Question: Digital preservation: fixity checks/virus scans

Two women operating ENIAC (U.S. Army Photo)

We are passing on a request for help that you might also have; and a few answers sent in to help. If you have other suggestions, please post them to the comments!

“I’m the archivist and part of a digital preservation team at a small Catholic academic library.  We have about 1500 full-time students.  Some colleagues and I attended a Digital POWRR preservation workshop last year (which I highly recommend if it makes its way to your area).  As part of our action plan to strengthen our digital file preservation methods and storage capabilities, we’re wondering what software/tools other similarly-sized academic libraries/archives are using for fixity checks and virus scans.

We learned about some tools at the workshop, but we’re not sure what’s best for our particular situation, and our campus IT department wants us to research what other benchmark institutions are using.  We are NOT looking for a complete software package that includes hosting our files.  Our files are hosted on the university server and will soon be backed up to cloud service.  We just need recommendations for fixity checks and virus scans.

If anyone is doing something similar, can you tell me more about what products you are using for fixity checks and virus scans, and if you recommend them?  Is there a one-time cost to implement the tools or do we need to allocate money annually for digital preservation?

Anything else you would like to share about digital preservation, including written preservation plans, would also be helpful.

Thank you in advance!

Catherine

Hi Catherine,

AVPreserve has a tool that might do part of what you want, and it’s called, appropriately enough, fixity:

https://www.avpreserve.com/tools/fixity/

This tool runs on Windows and Mac, and the source code is available so someone enterprising enough might be able to get it to work on linux as well.

As for antivirus, a lot of that will depend on how these files are being stored, what platform, etc. Would you be able to provide a little bit more info on what’s being used currently for long term storage and preservation?

**********

Hi Catherine,

A few years ago I did some similar research on fixity tools a few listservs and on the Digital Preservation Q&A Website (http://qanda.digipres.org/332/what-tools-do-you-use-for-the-ongoing-monitoring-of-checksums).  The Q&A site has a summary of responses I got and details about the different software options.  Hope that helps!
****************

Hi Catherine,

We have most recently been practicing a minimal effort curation practice
for our digital collections that uses a combination of Brunnhilde,
Siegfried, ClamAV and BagIt.

The first three tools aggregate a number of smaller applications and work
together to accomplish both a virus scan and some fixity information.
BagIt gives us additional fixity that we can audit as we move things
to/from various storage and staging points.

See the links below for those tools:

Brunnhilde: https://github.com/timothyryanwalsh/brunnhilde
Siegfried: http://www.itforarchivists.com/siegfried
ClamAV: https://www.clamav.net/
BagIt: https://github.com/LibraryOfCongress/bagit-java (specifically we
are using the bagit.py CLI here:
https://github.com/LibraryOfCongress/bagit-python)

We are also currently piping collections to cloud storage as an interim solution, and looking forward to developments with repository solutions like Hyku (Hydra-in-a-Box): http://hydrainabox.projecthydra.org/.

**********
Hi Catherine,
I think the best answer to your question would be:   Both!

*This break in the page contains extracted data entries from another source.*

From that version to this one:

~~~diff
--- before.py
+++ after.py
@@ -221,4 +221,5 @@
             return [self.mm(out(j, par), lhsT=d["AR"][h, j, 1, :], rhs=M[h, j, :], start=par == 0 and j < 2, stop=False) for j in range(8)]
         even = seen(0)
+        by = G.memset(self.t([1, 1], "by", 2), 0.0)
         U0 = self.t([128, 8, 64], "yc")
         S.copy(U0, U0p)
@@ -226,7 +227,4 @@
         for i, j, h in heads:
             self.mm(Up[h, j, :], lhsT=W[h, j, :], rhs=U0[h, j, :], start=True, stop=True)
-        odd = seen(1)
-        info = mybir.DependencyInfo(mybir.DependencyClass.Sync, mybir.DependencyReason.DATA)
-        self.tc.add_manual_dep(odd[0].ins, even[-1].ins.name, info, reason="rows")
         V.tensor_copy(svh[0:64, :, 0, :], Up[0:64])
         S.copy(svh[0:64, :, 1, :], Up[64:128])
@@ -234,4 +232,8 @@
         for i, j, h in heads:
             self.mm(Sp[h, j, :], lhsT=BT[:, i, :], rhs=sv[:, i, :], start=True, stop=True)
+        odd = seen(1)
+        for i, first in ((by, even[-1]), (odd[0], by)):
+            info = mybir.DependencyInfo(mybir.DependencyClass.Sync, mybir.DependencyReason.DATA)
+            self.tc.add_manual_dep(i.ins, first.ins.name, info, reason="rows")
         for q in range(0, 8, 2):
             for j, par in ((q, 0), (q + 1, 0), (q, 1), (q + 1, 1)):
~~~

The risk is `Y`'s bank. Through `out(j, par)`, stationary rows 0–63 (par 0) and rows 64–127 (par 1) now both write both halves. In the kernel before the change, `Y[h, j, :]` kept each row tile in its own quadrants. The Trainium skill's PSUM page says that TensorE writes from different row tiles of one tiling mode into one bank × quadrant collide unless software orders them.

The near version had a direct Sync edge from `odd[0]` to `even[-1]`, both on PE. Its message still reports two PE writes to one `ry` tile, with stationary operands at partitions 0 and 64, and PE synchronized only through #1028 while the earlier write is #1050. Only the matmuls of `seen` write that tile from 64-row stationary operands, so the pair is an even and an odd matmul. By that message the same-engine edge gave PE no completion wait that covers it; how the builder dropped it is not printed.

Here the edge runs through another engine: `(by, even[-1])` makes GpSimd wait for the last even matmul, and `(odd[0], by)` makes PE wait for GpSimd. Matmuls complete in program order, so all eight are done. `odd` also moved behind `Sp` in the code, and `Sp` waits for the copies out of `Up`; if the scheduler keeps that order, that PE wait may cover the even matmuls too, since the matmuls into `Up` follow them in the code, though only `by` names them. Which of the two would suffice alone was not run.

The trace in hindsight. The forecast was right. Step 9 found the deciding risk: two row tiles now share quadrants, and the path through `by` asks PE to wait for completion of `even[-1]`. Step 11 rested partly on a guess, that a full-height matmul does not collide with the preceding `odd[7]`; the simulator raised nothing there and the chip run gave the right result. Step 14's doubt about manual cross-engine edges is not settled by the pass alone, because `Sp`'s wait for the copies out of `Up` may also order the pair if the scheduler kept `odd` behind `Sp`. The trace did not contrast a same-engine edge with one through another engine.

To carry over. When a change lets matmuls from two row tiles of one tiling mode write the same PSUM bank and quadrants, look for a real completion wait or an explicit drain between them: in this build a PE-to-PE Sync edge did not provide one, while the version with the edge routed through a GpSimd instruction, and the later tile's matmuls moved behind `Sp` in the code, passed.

Knowing the type of files, their format and average size can be of importance, as some virus scanning tools (ClamAV being an example) will not fully scan files beyond a certain size, usually in the gigabytes. This is fine if you’re mostly preserving photos, digital documents or sound files, but moving images, born-digital project files and large research datasets can easily exceed these limits.
Having a general idea of the operating system and storage architecture/equipment being used will inform you as to what AV software will work best. If there’s a Linux underpinning, for example, I’d suggest ClamAV to start. A windows environment has other options more suitable for that OS, some of which are commercial/proprietary. And, your IT department might already have a solution they’re happy with, and it might be just fine for your needs, too.
****************

Hi Catherine:

We use ClamAV for virus checking.

In addition we use a product called Corz Checksum — http://corz.org/windows/software/checksum/  — it links in nicely to your windows explorer and allows you to do a point-and-right-mouse-click – he also has a *NIX version that you can run on your servers. It is also very cheap

There are other ways to do the checksum but this is probably the easiest option for Windows systems.